Por ejemplo, en un ensayo clínico experimental que comenzó en 2018, un cirujano del Mass Eye and Ear trasplantó una terapia con células madre a los ojos de 14 pacientes con córneas gravemente dañadas. Muchos no tenían visión funcional y les dolían mucho los ojos. En las revisiones realizadas 18 meses después, el cirujano descubrió que el injerto había reparado completamente la córnea de 10 pacientes, mejorando su visión y reduciendo su dolor. Nature Communications publicó los hallazgos en marzo. Luego, en mayo, el New England Journal of Medicine publicó los resultados de científicos del Children's Hospital of Philadelphia y de la Perelman School of Medicine de la Universidad de Pensilvania, que administraron a un bebé una terapia de edición genética para tratar una enfermedad rara y a menudo mortal, y la terapia parece estar funcionando.

Vertex lidera por ahora los esfuerzos para curar la diabetes tipo 1. La empresa se encuentra en la fase final de los ensayos clínicos de su terapia con células madre y prevé obtener resultados el próximo año, tras lo cual solicitará la aprobación de la Administración de Alimentos y Medicamentos. Vertex espera lanzar la terapia al mercado a finales de la década. Aunque la empresa aún no ha fijado el precio, es probable que el VX-880 sea extraordinariamente caro. (La empresa fijó inicialmente el precio de una terapia recientemente muy exitosa para la anemia falciforme en 2,2 millones de dólares).

Aunque es probable que el mercado de la terapia se limite a los casos más graves, con el tiempo podría crecer. Los Centros para el Control y la Prevención de Enfermedades no llevan mucho tiempo haciendo un seguimiento de la prevalencia de la diabetes tipo 1, pero sus últimas cifras sitúan en 304.000 el número de estadounidenses menores de 20 años que padecen la enfermedad. Las modelos sugieren que esa cifra aumentará un 65 % para 2060.

Smith sigue recibiendo en Facebook e Instagram anuncios que le dicen que comer canela, por ejemplo, curará su diabetes tipo 1. Nunca pensó que podría haber una cura real en su vida.

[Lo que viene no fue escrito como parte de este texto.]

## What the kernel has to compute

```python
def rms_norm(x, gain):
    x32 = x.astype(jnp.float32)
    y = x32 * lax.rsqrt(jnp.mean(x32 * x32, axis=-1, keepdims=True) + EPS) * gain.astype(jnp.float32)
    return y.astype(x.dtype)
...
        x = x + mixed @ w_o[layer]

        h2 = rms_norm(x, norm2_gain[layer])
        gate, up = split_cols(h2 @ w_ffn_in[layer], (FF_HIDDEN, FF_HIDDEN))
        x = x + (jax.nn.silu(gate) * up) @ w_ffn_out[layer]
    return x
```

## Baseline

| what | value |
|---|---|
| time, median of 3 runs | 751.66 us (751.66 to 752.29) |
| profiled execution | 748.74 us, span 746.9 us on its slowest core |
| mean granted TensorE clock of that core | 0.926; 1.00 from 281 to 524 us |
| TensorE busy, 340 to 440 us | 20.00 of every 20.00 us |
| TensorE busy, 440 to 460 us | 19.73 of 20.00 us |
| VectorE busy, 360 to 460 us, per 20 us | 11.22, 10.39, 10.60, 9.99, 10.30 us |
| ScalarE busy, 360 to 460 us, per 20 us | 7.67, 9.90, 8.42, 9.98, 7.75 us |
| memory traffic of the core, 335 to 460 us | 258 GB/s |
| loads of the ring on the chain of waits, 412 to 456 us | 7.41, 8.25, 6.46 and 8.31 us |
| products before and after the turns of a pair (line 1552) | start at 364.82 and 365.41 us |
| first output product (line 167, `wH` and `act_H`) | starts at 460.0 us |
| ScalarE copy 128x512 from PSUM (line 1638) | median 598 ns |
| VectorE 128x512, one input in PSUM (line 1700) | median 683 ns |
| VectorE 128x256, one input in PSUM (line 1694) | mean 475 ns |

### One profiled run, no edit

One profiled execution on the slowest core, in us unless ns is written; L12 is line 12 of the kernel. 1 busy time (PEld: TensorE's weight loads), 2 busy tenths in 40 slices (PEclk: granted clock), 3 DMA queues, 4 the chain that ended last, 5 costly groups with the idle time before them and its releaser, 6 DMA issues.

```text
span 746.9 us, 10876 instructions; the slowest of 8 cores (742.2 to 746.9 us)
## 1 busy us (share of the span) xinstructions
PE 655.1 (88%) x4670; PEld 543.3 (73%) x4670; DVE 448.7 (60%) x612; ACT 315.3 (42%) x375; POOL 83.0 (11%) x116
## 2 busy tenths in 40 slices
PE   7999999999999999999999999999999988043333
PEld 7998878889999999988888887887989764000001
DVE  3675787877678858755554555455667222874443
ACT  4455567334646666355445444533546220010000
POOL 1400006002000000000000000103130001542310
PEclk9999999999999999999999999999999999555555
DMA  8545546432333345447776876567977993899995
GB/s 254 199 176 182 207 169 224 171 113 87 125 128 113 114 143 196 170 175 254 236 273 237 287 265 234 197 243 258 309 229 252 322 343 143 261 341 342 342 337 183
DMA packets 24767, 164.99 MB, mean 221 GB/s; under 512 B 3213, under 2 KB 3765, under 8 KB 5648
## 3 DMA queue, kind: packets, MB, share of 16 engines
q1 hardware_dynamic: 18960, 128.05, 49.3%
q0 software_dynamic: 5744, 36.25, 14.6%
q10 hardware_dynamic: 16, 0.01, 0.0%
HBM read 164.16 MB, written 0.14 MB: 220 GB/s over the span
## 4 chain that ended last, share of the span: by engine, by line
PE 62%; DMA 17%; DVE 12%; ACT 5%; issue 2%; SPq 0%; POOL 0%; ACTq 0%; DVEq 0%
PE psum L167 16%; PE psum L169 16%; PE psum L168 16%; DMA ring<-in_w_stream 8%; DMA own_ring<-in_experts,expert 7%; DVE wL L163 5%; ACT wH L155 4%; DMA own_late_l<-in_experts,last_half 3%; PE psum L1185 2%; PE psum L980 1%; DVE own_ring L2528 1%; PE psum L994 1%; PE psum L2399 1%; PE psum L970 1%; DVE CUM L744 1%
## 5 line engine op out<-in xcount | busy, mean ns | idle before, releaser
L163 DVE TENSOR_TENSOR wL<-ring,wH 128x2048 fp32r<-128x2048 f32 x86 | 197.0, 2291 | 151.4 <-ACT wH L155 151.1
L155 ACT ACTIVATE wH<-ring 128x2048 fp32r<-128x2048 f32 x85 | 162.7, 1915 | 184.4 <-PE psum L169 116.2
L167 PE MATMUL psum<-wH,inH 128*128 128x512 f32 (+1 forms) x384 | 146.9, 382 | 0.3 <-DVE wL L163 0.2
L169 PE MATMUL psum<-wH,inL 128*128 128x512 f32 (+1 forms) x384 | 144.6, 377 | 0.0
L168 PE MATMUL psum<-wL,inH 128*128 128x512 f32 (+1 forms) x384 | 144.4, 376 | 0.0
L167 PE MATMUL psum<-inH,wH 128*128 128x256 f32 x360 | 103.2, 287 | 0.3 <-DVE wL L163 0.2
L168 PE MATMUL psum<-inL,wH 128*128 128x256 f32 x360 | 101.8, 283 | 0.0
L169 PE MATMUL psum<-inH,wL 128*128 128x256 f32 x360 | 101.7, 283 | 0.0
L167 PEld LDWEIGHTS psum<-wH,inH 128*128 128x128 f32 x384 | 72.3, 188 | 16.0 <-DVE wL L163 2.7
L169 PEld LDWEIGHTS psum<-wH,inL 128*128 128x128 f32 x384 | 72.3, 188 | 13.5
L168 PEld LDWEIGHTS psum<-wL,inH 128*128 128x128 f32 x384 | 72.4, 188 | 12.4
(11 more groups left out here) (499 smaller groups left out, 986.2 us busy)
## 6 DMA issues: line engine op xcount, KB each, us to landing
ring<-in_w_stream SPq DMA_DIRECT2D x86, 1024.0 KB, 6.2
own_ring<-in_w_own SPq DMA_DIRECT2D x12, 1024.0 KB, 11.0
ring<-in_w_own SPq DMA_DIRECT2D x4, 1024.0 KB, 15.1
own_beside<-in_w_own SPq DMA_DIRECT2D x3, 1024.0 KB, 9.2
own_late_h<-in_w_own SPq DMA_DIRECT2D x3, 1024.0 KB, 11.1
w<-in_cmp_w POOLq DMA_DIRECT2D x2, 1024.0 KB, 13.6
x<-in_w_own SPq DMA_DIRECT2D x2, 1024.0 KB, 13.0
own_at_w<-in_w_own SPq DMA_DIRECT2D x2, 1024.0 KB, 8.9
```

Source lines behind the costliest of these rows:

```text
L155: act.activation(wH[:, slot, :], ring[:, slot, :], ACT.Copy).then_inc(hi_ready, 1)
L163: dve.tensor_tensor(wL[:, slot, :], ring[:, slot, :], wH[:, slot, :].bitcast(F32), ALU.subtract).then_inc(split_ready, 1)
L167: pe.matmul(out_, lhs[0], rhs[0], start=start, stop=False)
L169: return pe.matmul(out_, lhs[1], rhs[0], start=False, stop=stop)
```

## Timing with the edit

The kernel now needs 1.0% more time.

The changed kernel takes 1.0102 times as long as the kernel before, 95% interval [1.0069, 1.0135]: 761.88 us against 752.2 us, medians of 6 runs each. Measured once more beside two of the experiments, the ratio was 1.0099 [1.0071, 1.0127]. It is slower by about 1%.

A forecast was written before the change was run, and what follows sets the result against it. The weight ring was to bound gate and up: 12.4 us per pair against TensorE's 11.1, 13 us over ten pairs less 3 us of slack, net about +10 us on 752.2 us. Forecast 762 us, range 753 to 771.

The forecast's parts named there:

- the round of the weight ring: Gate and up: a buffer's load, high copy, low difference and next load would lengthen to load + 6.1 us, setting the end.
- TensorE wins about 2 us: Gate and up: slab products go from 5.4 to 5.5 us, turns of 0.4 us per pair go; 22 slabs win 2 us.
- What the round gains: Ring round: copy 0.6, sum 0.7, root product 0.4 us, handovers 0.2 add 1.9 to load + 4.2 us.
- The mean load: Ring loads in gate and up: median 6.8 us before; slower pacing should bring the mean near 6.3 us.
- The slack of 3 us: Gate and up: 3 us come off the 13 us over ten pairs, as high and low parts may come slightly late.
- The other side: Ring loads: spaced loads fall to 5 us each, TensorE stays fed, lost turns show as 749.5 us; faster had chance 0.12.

Para ser claros, dice, el VX-880 no lo es, al menos todavía. «No sabemos cuánto durará», dice, pero se siente más sana ahora con los inmunosupresores que cuando su nivel de azúcar en sangre fluctuaba enormemente, un sentimiento que comparten muchos de los pacientes de Shapiro. Smith toma tres pastillas tres veces al día, y son pastillas diminutas. «No es nada», dice.

Es poco probable que la comunidad médica recomiende ampliamente terapias celulares como el VX-880 cuando salgan al mercado, debido a la preocupación por los riesgos de la inmunosupresión, lo que resulta frustrante para los pacientes que afirman que merecen la autonomía para decidir. Binder se enteró de la existencia del VX-880 en su entrevista con National Geographic. Si fuera candidato para la terapia, estaría interesado, afirma, a pesar de que controla bien su nivel de azúcar en sangre con una bomba de insulina y un medidor de glucosa. «Para cualquiera que haya vivido toda su vida con esta enfermedad, librarse de ella tiene que ser algo intrigante», afirma.